If you are serious about building with cob, Evans strongly recommends that you seek hands-on experience, either at a workshop or by volunteering on a project. To find a workshop near you, visit the event calendars on the websites listed in the resources box to the left.
• Uses local, generally inexpensive or free materials
• Can include creative, beautiful detail
• High thermal mass helps temperatures stay consistent and comfortable
• Negligible environmental impact
• Compatible with other natural materials (wood, stone, lime)
• Fun to build with friends
• Needs additional insulation in cold climates
• Will be unfamiliar to building code officials and insurers
Returning to basic shelter is a compelling idea, but in most of the United States, a complex combination of building codes, health codes, zoning codes, energy codes, deed restrictions and neighborhood covenants could indeed make you an “outlaw builder” if you decide to construct your own home. Ianto Evans refers to building and living in a low-cost, natural house as “a revolutionary act” and a challenge to “the greed of corporate commerce and the vigilance of its bodyguards, the governmental regulators.” I know people all over the country who are happily (and quietly) living in small cob houses with or without the approval of the local authorities, but knowing what you are getting into before you invest your time and money is important. Even a few thousand dollars (plus your time) is a lot to risk if there is a good chance a neighbor might object to your new dwelling. But the payoff of living cheaply in a house you love is substantial.
The permits for my last cob house were less than $1,000. Code compliance can be costly, however — more than $30,000 for permits in extreme jurisdictions. Perfectly safe alternatives to costly septic systems and wells exist, but they aren’t always legal. Minimum square footage requirements are often several times the size of what a person can afford to build without taking out a loan (which then gives the bank the final say on what you build). People have had their beautiful cottages torn down because they weren’t up to code. Others have built their small houses as “accessory buildings” or kept the footprint under 200 square feet to avoid code scrutiny. Finally, some builders have gone the extra mile to get tiny houses and natural materials approved or even added to the local code. Terry Herb’s recent e-book, No Building Codes, is an excellent starting point.

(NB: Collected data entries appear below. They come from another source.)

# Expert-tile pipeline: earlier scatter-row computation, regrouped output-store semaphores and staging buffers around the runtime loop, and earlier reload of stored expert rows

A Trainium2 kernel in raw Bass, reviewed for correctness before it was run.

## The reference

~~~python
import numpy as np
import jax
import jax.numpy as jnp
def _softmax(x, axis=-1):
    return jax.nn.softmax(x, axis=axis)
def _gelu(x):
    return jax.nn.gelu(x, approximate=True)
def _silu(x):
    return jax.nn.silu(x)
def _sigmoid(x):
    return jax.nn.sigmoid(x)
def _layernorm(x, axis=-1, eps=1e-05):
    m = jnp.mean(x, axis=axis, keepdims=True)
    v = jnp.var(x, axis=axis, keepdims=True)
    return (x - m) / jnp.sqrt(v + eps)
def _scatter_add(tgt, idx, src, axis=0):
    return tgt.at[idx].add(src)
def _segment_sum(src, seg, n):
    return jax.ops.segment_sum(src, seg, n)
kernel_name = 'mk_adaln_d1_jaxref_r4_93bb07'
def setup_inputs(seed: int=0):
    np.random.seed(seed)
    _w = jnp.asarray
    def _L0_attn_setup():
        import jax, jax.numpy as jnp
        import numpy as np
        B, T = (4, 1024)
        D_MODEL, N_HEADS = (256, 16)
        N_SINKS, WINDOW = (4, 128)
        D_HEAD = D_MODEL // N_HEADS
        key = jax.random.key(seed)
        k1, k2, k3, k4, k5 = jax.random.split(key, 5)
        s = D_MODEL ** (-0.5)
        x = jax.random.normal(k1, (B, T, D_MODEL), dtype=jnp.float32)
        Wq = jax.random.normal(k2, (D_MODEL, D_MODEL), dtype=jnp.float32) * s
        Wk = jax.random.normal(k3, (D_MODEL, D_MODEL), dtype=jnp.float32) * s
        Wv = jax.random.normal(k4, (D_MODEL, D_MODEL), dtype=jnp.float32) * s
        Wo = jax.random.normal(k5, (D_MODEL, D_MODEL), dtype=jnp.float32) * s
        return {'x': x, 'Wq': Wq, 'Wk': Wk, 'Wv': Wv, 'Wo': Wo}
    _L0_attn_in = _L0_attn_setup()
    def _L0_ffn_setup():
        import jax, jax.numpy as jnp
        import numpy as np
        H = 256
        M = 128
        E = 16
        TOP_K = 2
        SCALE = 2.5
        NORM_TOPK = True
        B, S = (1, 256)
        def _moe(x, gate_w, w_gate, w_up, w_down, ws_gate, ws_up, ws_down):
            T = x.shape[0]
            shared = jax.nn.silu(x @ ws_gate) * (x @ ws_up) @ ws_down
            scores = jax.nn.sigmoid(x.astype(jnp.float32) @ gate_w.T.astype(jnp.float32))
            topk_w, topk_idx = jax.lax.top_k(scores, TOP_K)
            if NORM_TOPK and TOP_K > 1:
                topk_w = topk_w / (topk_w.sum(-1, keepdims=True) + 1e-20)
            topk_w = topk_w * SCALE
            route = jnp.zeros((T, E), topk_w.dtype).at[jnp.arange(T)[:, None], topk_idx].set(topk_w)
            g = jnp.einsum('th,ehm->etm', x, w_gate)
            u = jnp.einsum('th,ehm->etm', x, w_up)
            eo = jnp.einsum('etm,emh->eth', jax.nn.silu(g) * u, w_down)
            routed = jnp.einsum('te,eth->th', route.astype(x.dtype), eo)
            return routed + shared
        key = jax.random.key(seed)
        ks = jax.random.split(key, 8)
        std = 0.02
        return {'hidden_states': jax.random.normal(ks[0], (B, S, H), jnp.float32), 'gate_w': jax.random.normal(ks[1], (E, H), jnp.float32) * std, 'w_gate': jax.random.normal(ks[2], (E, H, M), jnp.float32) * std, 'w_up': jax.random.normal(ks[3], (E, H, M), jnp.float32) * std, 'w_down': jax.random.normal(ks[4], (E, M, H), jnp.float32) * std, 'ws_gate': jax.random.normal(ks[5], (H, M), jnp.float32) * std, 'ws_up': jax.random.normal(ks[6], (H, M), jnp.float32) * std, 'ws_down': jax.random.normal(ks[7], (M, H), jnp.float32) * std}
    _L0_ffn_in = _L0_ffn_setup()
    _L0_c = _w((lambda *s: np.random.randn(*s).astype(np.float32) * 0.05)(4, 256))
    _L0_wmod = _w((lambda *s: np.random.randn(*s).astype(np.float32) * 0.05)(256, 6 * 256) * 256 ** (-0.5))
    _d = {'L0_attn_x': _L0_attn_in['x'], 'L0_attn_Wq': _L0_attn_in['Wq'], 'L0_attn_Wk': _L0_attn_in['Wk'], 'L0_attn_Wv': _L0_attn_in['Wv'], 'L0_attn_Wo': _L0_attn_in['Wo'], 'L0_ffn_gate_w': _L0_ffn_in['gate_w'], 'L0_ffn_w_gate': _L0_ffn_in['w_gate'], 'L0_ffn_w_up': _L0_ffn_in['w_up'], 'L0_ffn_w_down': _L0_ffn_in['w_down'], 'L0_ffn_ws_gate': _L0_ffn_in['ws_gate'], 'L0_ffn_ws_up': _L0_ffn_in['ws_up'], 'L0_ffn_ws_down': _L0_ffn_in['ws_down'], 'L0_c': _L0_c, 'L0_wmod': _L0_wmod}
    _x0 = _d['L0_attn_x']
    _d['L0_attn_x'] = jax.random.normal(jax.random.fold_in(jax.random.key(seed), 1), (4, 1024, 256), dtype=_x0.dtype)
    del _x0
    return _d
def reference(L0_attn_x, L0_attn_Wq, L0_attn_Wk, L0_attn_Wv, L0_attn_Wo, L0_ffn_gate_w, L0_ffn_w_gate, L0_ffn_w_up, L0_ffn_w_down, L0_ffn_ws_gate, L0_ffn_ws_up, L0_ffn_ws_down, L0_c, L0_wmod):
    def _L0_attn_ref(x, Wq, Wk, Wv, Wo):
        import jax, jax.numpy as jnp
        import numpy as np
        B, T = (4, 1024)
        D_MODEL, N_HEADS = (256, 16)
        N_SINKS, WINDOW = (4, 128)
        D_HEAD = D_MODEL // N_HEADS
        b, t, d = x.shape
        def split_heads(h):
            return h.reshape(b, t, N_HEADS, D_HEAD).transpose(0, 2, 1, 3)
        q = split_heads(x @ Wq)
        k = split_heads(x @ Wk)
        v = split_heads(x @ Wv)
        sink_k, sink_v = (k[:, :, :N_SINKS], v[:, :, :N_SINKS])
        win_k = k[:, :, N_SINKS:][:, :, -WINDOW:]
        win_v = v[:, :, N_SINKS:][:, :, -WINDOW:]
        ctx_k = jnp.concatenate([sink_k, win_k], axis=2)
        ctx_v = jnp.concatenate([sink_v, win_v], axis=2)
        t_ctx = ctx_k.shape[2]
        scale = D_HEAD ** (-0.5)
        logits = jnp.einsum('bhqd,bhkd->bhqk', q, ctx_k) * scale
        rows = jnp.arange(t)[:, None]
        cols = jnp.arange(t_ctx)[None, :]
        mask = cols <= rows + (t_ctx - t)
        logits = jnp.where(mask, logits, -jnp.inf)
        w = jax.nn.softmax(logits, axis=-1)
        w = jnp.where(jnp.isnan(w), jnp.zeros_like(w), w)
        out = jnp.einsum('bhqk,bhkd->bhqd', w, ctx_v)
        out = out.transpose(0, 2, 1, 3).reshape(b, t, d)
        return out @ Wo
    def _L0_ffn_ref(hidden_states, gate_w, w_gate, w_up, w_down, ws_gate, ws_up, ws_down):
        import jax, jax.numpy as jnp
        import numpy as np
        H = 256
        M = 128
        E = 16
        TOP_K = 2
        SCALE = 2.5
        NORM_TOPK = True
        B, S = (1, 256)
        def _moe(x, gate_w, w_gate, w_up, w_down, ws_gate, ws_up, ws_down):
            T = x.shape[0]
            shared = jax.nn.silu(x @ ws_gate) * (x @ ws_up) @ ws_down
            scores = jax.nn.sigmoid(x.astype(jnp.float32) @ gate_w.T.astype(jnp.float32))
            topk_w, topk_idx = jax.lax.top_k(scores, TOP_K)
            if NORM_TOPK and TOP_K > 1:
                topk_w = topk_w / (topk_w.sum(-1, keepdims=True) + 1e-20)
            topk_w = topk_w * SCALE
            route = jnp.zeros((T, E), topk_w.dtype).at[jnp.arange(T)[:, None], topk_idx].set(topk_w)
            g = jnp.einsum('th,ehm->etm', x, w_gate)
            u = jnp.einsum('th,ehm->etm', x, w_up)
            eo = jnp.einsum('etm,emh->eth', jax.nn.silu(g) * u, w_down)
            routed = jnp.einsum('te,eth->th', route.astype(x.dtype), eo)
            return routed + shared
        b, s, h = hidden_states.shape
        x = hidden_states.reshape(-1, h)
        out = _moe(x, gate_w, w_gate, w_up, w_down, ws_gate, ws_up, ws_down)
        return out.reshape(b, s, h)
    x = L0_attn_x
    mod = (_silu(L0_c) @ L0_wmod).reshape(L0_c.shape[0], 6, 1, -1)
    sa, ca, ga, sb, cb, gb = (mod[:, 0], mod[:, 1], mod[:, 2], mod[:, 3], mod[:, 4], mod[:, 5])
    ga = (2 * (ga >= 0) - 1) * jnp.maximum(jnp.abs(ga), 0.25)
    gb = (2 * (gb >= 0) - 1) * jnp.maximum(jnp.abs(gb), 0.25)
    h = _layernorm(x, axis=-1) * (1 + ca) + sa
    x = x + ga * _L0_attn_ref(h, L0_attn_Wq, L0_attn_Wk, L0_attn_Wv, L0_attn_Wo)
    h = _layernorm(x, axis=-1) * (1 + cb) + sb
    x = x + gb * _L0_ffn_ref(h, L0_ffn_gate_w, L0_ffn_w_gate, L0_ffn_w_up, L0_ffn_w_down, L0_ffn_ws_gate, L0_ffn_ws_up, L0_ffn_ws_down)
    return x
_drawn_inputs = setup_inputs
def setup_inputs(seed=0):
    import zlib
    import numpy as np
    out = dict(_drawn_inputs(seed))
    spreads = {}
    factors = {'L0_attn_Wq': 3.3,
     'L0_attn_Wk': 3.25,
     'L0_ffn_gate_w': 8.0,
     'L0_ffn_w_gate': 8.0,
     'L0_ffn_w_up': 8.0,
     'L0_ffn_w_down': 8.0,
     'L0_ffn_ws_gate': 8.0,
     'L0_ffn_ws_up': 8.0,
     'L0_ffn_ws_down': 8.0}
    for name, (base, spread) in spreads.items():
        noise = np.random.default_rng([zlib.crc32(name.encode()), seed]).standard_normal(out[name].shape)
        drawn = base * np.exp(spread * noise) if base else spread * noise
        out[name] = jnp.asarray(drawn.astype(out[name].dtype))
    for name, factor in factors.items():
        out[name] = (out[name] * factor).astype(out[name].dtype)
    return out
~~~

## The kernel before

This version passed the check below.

Your local city or county building department will be able to give you the best information, and the American Society for Testing and Materials has recently issued standards for building with earth.
We highly recommend you read at least one book on cob before you tackle a project. See the resources section below for our suggested reading. — MOTHER EARTH NEWS
Prepare the mixture. Cob is a mixture of approximately 1 part clay, 4 parts sand and 1 part straw. You can buy bagged clay in powdered form (go to Laguna Clay for local distributors) and masonry sand from your local supply store. However, most soil is a mixture of some part clay, some part sand and other materials, so you’ll save money if you use your own soil. If you are paying for soil, ask the supplier for your local variant of “compactable fill” or “road base.”
The “soil” we refer to is not the rich, black stuff in your garden or the top few inches of your lawn where everything grows. It is the subsoil below that, with little or no organic matter in it.
Build a foundation. Cob walls are heavier than those made of light timber. Before you build with cob, you will need a foundation that will keep your work up and away from damp ground and a roof that will keep it out of the rain. Natural builders call this having a good “hat and boots.”
Remove all vegetation and topsoil from your site, and mark out the perimeter of your cob construction with paint or pegs.
During rainy weather, water must move away quickly to keep cob dry. Dig a trench that will encircle the structure and lead water away. Backfill the trench with compacted gravel.
Stone or reclaimed concrete chunks (urbanite) make an excellent foundation. Lay your stones on tamped, solid ground within the gravel trench perimeter. You are finished when the foundation material feels absolutely solid beneath your feet.
Mix. Break up soil manually and soak it at least overnight in enough water to turn it into pudding. Pudding is a lot easier to mix with sand than clods of clay are.
The simplest way to mix cob is with your feet. (Music and friends make this a lot of fun.) Spread a 5-gallon bucket of sand on the center of your tarp, then a bucket of wet clay over that, then another bucket of sand.
Mix the sand and clay to form a pile, adding about two more 5-gallon buckets of sand as you mix. Sprinkle straw over your pile. Keep using the tarp to flip your pile, and mix it until the straw is distributed throughout the pile.
Break the mixture into balls — called “cobs” — of whatever size feels manageable, typically about the size of a softball. Make some test sections by molding some cobs together and letting them dry about one week to see how they hold up. You do not want a crumbly mix.
Build and sculpt. Place the wet cobs where desired and smash them into one another to form a single unit. If building a wall, place one cob for the outside face, one for the inside, and one for the middle. Meld together. Continue this process until you’ve formed your structure.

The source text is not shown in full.